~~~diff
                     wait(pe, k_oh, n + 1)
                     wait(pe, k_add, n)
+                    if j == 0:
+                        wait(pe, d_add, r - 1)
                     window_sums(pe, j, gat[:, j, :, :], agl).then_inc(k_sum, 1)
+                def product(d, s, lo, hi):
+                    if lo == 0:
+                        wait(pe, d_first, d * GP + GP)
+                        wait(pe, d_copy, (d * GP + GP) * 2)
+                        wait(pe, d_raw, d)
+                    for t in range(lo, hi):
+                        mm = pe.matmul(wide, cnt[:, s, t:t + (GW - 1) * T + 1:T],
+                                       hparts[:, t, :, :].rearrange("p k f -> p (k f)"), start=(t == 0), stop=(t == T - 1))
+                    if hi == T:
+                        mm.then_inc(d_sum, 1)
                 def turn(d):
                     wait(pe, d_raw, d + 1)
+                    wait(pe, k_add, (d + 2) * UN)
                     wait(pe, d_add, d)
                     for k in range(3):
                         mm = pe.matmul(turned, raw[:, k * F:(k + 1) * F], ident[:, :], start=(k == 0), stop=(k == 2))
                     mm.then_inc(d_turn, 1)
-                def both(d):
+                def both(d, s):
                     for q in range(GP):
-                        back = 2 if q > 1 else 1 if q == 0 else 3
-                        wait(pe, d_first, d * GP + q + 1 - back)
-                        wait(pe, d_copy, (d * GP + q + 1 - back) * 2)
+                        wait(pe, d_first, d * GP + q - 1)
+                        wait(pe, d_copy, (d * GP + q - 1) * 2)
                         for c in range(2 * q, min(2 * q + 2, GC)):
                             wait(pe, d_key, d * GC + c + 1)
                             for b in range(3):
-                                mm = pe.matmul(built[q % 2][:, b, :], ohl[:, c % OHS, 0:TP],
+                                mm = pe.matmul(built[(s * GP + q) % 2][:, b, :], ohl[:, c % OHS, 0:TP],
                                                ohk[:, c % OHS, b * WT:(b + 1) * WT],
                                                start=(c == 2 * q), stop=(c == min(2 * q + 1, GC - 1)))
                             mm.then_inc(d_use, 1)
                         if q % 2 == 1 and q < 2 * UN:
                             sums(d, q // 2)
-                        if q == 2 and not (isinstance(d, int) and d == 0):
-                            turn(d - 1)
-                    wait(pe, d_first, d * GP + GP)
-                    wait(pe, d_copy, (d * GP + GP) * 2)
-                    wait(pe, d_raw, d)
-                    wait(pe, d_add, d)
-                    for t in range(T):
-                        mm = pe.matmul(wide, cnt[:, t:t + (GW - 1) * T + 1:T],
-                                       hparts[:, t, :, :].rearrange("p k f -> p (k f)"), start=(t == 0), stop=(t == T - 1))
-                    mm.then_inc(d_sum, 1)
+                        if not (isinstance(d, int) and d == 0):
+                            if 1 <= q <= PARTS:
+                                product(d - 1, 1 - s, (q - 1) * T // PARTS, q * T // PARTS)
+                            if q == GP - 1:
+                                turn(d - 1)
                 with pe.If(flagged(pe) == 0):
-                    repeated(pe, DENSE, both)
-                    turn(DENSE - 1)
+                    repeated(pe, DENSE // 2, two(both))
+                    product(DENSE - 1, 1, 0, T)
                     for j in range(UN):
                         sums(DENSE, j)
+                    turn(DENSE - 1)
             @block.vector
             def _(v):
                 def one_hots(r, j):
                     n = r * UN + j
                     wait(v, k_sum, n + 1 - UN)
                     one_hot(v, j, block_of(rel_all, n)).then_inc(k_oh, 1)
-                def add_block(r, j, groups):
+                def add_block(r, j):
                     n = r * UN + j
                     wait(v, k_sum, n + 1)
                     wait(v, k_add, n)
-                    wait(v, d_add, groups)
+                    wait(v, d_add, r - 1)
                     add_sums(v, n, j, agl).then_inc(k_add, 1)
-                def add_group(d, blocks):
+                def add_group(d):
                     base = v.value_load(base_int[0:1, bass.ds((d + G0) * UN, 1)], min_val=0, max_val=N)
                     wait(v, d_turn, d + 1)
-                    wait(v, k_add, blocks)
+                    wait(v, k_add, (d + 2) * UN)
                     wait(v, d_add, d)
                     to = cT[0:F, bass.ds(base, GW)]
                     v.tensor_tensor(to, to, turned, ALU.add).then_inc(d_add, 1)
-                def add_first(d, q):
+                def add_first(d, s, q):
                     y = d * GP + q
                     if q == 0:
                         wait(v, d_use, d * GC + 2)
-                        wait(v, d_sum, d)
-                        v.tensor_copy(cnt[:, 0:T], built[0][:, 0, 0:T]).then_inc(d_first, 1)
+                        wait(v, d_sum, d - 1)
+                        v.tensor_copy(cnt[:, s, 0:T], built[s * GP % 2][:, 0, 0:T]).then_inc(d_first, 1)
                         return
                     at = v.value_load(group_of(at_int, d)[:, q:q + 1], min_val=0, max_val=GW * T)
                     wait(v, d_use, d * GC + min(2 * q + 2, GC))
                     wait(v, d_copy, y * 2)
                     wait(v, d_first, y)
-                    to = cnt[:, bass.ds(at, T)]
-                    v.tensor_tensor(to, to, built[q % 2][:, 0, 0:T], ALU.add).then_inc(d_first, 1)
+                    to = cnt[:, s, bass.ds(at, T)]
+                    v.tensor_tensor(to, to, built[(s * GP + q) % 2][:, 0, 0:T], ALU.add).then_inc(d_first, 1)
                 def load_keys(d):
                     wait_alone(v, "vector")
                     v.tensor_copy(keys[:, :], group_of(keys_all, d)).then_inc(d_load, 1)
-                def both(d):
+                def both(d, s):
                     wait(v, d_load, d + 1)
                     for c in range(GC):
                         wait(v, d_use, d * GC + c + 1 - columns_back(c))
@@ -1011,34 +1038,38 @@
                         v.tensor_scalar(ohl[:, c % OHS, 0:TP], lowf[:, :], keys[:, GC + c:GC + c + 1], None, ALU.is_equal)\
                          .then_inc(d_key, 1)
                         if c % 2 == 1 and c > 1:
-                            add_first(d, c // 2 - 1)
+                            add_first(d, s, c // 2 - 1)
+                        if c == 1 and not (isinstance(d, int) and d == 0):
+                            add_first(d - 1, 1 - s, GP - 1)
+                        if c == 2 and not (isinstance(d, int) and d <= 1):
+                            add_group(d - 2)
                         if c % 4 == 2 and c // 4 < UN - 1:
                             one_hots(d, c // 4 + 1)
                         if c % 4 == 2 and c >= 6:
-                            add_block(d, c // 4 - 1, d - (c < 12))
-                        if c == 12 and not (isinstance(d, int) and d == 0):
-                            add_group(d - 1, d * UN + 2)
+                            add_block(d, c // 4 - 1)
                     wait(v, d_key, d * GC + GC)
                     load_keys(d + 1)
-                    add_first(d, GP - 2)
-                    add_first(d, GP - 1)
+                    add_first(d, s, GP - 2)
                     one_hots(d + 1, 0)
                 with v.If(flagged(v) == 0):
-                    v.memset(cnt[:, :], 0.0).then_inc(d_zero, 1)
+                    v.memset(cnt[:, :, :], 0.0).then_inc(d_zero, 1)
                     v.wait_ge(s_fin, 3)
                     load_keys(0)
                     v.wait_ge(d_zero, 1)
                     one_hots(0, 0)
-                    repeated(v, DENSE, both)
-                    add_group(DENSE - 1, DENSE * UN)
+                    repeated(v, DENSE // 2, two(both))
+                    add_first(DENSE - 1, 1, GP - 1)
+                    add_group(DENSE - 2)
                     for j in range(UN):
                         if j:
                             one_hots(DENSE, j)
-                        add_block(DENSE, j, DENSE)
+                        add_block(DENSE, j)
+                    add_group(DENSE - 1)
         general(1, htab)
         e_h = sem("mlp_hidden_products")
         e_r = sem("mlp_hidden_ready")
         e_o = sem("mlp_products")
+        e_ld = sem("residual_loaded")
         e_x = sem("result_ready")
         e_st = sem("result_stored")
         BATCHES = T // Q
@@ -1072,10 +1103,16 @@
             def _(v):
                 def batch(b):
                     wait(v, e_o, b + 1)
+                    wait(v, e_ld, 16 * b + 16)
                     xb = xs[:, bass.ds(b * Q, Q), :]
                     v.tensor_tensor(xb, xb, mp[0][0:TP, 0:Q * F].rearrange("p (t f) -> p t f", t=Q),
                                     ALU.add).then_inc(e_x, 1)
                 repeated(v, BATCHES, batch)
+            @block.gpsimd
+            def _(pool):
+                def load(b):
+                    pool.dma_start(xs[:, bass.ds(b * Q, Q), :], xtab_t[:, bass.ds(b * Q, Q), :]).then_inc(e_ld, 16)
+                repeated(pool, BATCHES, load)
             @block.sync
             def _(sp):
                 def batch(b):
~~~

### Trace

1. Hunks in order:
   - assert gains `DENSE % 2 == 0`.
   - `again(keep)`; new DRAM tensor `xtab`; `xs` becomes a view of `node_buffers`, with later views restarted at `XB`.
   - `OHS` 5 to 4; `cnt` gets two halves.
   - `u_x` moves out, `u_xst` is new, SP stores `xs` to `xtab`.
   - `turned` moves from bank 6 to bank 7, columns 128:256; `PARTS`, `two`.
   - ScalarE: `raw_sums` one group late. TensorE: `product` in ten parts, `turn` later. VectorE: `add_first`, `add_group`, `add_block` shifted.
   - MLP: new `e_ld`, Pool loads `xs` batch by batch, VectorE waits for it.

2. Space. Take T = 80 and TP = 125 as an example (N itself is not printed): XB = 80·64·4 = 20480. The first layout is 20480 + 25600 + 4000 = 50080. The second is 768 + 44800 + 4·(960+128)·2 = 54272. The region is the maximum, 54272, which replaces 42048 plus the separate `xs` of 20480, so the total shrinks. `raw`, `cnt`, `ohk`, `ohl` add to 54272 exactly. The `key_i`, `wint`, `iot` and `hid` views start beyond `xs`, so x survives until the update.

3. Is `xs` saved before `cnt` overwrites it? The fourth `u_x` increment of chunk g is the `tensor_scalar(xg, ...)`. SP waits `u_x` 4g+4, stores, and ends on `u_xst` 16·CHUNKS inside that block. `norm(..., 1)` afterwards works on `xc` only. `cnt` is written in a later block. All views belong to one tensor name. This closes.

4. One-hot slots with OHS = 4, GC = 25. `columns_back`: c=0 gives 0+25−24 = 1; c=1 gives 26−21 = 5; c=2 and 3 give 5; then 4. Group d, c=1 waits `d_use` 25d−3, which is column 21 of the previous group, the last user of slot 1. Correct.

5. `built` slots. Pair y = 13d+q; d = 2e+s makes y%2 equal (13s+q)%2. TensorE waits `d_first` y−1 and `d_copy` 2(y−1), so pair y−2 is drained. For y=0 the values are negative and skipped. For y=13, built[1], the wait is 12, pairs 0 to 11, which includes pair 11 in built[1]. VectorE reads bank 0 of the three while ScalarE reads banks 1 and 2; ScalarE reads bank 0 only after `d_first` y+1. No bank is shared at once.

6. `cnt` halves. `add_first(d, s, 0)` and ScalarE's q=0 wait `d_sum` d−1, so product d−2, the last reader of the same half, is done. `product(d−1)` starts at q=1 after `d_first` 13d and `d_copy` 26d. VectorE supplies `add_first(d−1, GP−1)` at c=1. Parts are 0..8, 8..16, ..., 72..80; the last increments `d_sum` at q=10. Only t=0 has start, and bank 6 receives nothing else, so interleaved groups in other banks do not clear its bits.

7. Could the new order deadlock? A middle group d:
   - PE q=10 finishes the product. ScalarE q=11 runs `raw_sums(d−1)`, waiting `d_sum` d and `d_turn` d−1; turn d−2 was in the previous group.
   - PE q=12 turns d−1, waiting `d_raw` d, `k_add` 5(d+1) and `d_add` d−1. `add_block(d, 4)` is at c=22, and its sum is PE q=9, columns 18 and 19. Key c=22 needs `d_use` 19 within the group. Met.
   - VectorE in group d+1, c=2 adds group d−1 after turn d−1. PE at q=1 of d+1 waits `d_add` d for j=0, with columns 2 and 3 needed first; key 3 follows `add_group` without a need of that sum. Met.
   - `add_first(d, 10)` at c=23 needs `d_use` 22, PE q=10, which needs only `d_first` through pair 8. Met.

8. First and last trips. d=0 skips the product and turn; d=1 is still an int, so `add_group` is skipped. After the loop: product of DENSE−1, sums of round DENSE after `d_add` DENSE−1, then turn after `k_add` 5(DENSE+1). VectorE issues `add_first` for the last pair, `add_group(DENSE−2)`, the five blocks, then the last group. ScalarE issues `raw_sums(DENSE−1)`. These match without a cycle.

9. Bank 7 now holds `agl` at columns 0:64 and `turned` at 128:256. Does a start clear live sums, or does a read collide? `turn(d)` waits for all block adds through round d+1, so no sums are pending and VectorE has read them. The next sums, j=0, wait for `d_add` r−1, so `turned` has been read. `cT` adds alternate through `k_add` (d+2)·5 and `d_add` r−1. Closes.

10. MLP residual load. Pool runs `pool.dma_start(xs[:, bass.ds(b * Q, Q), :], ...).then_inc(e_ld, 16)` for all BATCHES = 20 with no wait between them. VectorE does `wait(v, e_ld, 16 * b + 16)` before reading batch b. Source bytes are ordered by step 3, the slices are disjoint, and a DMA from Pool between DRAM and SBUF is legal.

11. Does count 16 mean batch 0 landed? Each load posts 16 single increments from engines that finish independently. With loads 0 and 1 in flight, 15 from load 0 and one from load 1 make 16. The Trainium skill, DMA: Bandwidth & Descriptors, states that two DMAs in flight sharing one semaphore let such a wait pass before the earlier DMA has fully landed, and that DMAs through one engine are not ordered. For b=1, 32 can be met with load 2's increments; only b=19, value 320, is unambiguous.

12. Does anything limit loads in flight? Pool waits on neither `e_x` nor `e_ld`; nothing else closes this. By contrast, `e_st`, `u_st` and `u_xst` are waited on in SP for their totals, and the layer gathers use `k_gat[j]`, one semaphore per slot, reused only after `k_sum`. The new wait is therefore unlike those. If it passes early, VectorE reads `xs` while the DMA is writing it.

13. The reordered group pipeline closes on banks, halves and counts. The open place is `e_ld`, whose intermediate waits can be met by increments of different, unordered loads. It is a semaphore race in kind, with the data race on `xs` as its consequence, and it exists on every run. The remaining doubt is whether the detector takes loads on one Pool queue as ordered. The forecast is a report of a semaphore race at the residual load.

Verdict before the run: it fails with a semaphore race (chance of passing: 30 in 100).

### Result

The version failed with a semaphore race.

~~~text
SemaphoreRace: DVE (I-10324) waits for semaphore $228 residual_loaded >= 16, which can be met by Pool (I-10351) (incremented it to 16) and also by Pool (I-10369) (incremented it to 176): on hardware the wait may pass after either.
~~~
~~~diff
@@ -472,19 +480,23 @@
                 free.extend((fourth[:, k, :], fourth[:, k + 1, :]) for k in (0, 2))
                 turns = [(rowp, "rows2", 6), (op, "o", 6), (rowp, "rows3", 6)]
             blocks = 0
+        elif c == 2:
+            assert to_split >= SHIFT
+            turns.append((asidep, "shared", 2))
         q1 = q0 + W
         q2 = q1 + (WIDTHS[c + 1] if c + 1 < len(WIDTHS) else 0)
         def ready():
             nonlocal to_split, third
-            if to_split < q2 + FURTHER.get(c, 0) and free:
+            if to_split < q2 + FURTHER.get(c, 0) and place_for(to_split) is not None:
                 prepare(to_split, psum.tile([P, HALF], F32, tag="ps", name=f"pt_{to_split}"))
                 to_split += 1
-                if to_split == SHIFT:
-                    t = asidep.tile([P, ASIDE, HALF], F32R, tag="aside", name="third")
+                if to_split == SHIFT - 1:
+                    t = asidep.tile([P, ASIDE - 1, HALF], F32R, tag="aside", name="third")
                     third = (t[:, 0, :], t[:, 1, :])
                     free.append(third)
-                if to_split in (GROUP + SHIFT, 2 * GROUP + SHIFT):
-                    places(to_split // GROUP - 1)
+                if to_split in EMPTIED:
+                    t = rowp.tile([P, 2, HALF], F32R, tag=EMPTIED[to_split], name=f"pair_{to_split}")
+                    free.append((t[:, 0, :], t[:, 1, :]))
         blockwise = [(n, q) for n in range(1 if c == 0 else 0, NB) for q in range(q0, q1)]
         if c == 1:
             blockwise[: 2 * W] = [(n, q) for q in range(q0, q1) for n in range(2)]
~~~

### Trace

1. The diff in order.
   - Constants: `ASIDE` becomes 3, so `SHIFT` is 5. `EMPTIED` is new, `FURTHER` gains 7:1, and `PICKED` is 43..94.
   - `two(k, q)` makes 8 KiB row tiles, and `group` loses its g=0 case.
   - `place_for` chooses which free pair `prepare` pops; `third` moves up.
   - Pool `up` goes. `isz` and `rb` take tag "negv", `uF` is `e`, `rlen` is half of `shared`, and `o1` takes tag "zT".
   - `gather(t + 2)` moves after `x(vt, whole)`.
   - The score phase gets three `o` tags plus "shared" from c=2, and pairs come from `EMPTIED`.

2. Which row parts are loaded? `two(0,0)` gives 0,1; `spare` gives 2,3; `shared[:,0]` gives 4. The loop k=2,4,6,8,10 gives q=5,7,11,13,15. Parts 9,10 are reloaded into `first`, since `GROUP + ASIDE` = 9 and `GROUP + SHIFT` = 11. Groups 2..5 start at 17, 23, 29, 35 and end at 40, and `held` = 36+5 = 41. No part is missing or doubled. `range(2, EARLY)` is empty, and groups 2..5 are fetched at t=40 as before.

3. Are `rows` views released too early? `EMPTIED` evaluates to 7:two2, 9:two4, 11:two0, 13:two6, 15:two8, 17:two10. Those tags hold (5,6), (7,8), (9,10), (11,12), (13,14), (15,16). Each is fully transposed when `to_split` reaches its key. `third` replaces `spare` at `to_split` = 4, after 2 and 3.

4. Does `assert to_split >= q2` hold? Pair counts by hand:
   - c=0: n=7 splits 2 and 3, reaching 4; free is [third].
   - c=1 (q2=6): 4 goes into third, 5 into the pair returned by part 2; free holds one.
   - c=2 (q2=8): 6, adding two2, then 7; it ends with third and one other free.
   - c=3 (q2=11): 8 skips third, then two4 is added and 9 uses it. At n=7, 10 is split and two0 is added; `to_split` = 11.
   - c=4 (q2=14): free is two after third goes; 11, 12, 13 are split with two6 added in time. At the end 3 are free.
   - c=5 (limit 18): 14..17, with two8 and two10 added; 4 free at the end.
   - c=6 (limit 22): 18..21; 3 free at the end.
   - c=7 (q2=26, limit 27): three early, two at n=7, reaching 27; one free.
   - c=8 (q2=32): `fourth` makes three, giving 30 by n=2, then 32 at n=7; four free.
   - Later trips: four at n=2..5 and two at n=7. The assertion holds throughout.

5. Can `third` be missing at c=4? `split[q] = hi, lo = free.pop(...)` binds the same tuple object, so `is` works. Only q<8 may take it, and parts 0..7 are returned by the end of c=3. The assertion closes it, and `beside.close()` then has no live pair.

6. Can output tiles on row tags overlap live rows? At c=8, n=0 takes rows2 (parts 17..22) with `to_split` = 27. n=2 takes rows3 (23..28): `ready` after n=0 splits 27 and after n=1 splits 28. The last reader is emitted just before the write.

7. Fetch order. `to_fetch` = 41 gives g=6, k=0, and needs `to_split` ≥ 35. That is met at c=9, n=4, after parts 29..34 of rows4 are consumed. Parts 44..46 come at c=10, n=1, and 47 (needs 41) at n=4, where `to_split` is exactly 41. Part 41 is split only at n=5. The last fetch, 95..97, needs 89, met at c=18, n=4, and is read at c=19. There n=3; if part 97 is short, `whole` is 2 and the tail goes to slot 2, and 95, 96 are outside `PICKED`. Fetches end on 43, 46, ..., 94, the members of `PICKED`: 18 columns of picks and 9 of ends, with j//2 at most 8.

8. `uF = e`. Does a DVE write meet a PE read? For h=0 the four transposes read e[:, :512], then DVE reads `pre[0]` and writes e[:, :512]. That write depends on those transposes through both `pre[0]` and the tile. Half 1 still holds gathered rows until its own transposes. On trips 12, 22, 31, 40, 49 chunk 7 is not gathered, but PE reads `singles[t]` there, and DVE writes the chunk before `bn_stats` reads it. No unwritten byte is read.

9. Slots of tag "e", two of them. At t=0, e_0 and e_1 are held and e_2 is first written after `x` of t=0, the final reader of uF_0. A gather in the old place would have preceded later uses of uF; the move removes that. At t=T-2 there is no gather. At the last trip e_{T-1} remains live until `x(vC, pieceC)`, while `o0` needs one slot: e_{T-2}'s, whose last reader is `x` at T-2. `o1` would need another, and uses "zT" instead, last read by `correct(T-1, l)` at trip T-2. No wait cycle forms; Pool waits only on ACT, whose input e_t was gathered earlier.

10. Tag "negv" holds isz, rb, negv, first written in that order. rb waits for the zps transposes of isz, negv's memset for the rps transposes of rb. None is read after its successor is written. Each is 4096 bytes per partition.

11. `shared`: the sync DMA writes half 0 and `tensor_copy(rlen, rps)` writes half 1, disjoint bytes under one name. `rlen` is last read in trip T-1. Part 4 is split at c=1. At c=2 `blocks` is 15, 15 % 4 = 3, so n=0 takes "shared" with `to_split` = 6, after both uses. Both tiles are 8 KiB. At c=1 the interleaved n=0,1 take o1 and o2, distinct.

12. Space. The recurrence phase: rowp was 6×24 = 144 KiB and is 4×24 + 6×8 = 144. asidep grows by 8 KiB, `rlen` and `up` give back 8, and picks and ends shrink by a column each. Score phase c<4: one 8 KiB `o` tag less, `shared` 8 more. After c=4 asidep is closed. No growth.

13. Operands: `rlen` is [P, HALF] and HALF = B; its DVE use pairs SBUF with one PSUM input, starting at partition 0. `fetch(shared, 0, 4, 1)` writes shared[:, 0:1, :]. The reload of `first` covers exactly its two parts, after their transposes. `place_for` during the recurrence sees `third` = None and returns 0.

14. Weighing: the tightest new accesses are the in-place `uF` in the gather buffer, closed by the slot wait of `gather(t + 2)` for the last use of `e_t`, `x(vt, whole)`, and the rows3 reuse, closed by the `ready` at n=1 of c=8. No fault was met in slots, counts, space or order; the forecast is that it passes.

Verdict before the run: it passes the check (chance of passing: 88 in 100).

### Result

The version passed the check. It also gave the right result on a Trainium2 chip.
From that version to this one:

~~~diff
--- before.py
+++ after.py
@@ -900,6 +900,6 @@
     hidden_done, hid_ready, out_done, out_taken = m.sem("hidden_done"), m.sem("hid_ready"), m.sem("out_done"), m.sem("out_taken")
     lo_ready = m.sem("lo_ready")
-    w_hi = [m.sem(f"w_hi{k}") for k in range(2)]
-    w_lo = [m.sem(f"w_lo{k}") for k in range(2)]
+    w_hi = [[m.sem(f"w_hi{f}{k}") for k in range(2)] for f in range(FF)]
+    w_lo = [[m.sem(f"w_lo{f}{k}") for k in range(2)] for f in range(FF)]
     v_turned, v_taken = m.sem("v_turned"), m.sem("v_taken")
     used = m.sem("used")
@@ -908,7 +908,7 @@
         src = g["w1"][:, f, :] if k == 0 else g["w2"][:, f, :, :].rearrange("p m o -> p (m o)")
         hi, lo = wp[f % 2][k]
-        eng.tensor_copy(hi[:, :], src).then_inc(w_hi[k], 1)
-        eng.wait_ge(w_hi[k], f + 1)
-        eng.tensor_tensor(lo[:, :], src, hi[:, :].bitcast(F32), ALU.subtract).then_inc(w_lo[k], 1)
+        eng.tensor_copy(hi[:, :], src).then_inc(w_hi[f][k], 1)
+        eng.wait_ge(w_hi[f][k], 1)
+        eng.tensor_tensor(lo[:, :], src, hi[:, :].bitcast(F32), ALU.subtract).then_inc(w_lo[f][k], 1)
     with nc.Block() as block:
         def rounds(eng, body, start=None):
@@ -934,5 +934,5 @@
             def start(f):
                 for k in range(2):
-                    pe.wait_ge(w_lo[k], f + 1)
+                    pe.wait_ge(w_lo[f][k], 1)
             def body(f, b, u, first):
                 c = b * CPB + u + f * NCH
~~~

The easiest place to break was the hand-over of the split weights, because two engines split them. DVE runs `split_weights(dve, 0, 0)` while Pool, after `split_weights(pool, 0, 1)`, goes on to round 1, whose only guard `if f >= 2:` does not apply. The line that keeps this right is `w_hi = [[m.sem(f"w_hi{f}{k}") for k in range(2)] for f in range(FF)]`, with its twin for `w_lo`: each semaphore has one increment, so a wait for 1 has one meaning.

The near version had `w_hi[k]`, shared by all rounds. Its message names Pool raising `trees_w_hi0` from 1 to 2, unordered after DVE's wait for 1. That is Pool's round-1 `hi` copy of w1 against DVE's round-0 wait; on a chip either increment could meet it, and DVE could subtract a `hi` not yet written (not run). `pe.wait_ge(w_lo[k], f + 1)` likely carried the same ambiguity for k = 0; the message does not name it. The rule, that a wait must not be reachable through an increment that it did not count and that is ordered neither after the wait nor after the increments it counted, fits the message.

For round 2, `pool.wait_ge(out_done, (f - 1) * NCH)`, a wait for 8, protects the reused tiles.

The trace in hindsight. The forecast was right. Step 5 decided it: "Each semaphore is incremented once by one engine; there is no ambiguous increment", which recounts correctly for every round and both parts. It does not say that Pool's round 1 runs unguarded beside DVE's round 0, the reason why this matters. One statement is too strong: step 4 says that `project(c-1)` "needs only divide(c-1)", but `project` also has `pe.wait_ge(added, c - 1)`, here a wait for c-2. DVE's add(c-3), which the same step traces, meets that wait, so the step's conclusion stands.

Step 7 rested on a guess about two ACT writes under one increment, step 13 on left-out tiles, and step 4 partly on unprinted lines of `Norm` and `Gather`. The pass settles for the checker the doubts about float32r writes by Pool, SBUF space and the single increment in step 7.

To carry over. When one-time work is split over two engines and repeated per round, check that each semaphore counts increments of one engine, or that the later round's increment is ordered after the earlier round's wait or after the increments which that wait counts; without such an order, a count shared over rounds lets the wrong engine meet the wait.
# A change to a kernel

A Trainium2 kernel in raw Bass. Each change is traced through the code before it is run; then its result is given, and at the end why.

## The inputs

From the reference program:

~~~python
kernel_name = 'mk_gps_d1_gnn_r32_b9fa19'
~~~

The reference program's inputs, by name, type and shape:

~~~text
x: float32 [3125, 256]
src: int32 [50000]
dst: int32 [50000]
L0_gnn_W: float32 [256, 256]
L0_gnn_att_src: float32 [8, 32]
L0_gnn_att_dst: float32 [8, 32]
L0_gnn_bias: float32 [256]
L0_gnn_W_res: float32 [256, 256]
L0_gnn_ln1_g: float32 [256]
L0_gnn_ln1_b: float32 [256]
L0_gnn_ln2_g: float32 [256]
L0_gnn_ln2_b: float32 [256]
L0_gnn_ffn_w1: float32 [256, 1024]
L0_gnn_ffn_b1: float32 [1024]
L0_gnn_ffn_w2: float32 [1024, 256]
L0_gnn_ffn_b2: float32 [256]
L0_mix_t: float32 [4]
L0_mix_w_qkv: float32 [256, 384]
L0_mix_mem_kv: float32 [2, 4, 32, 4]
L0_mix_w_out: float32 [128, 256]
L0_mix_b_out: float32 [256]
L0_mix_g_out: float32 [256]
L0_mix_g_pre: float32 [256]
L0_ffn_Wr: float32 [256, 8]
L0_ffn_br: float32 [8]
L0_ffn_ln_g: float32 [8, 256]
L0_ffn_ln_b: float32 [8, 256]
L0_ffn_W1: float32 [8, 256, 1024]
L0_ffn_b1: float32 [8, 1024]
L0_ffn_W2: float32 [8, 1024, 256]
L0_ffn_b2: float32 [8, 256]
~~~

● About this exercise
Look above for the line with "one group late." and the line with "shared at once.". Retype those two lines and every line between them exactly, adding nothing.

● Result of this exercise
   - ScalarE: `raw_sums` one group late. TensorE: `product` in ten parts, `turn` later. VectorE: `add_first`, `add_group`, `add_block` shifted.
   - MLP: new `e_ld`, Pool loads `xs` batch by batch, VectorE waits for it.

2. Space. Take T = 80 and TP = 125 as an example (N itself is not printed): XB = 80·64·4 = 20480. The first layout is 20480 + 25600 + 4000 = 50080. The second is 768 + 44800 + 4·(960+128)·2 = 54272. The region is the maximum, 54272, which replaces 42048 plus the separate `xs` of 20480, so the total shrinks. `raw`, `cnt`, `ohk`, `ohl` add to 54272 exactly. The `key_i`, `wint`, `iot` and `hid` views start beyond `xs`, so x survives until the update.

3. Is `xs` saved before `cnt` overwrites it? The fourth `u_x` increment of chunk g is the `tensor_scalar(xg, ...)`. SP waits `u_x` 4g+4, stores, and ends on `u_xst` 16·CHUNKS inside that block. `norm(..., 1)` afterwards works on `xc` only. `cnt` is written in a later block. All views belong to one tensor name. This closes.

4. One-hot slots with OHS = 4, GC = 25. `columns_back`: c=0 gives 0+25−24 = 1; c=1 gives 26−21 = 5; c=2 and 3 give 5; then 4. Group d, c=1 waits `d_use` 25d−3, which is column 21 of the previous group, the last user of slot 1. Correct.

5. `built` slots. Pair y = 13d+q; d = 2e+s makes y%2 equal (13s+q)%2. TensorE waits `d_first` y−1 and `d_copy` 2(y−1), so pair y−2 is drained. For y=0 the values are negative and skipped. For y=13, built[1], the wait is 12, pairs 0 to 11, which includes pair 11 in built[1]. VectorE reads bank 0 of the three while ScalarE reads banks 1 and 2; ScalarE reads bank 0 only after `d_first` y+1. No bank is shared at once.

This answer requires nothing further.